In questo senso vi sono Regioni che si limitano a richiamare genericamente le modalità contemplate dall’art. 3 della legge n. 130/2001, altre che si spingono oltre e ritengono idonee allo scopo tutte le forme legali che consentano di far emergere esplicitamente e direttamente la volontà del defunto, quali le disposizioni testamentarie non patrimoniali, le dichiarazioni sottoscritte esplicitamente a tal fine (ad esempio, l’iscrizione ad associazione riconosciuta che abbia tra i propri scopi quello della cremazione dei cadaveri dei propri associati e della dispersione delle risultanti ceneri), o altre attestazioni di volontà ritualmente rese di fronte a pubblici ufficiali.

Non mancano, allora le ipotesi in cui venga riconosciuta valido, analogamente all’iter per l’autorizzazione alla cremazione, l’atto sostitutivo di notorietà: ovvero il riferire da parte del coniuge o dei prossimi congiunti che il defunto avesse manifestato solo verbalmente in vita la volontà di dispersione delle proprie ceneri.
Si è visto sopra come abbia riflessi di natura penale il rispetto delle modalità e/o condizioni decise dal defunto. Tra queste rientrano certamente i luoghi ove effettuare lo spargimento.
Tuttavia detti luoghi devono necessariamente rientrare tra quelli annoverati dall’art. 3, comma 1, lett. c), della legge n. 130/2001.
Infine, per quanto riguarda i soggetti competenti ad eseguire la dispersione bisogna fare riferimento alla lett. d) della disposizione appena citata, che elenca nell’ordine: il coniuge o altro familiare avente diritto, l’esecutore testamentario o il rappresentante legale dell’associazione cui il defunto risultava iscritto o, in mancanza, il personale comunale specificatamente autorizzato, quest’ultimo in via residuale.
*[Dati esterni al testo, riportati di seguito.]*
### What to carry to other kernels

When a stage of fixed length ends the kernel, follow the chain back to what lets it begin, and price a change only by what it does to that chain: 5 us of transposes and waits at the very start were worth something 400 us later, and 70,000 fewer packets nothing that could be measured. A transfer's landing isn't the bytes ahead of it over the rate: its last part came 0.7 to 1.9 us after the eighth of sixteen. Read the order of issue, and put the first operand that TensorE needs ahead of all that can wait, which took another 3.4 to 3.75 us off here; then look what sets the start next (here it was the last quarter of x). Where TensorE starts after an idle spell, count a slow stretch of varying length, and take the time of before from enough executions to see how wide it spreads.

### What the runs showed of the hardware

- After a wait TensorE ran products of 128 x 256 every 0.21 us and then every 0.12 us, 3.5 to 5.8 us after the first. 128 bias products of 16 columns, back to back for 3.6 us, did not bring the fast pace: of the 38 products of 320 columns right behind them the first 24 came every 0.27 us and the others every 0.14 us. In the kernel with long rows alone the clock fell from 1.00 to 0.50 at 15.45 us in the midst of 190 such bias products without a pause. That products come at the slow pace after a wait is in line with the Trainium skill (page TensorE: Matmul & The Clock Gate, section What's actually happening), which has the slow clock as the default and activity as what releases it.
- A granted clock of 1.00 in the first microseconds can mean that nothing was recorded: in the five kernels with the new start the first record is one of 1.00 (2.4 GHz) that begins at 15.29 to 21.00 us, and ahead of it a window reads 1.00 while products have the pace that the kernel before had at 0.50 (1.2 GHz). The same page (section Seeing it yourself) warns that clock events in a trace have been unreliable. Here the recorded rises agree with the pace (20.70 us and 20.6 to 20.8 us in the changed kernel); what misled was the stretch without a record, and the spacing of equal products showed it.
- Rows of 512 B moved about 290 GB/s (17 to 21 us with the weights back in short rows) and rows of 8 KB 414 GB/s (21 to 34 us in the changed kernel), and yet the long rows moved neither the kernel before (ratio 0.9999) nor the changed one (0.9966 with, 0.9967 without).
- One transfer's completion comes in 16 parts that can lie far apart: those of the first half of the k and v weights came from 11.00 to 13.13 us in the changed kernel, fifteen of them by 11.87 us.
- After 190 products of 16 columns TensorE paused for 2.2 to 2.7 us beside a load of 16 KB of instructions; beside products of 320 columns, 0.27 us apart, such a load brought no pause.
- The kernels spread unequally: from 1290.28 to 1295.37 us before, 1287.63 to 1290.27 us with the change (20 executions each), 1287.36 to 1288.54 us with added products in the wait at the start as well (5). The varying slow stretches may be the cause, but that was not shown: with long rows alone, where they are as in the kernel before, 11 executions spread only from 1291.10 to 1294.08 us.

Va comunque ammessa la validità del mandato post mortem, vincolante per gli eredi, avente ad oggetto le istruzioni del mandante circa la destinazione delle proprie ceneri, da concludersi senza rigore di forme (non necessita della forma testamentaria trattandosi di un contratto di mandato da eseguirsi dopo la morte del mandante) e la cui esistenza può essere provata con ogni mezzo (Cassazione civile, sez. I, sentenza 23 maggio 2006, n. 12143).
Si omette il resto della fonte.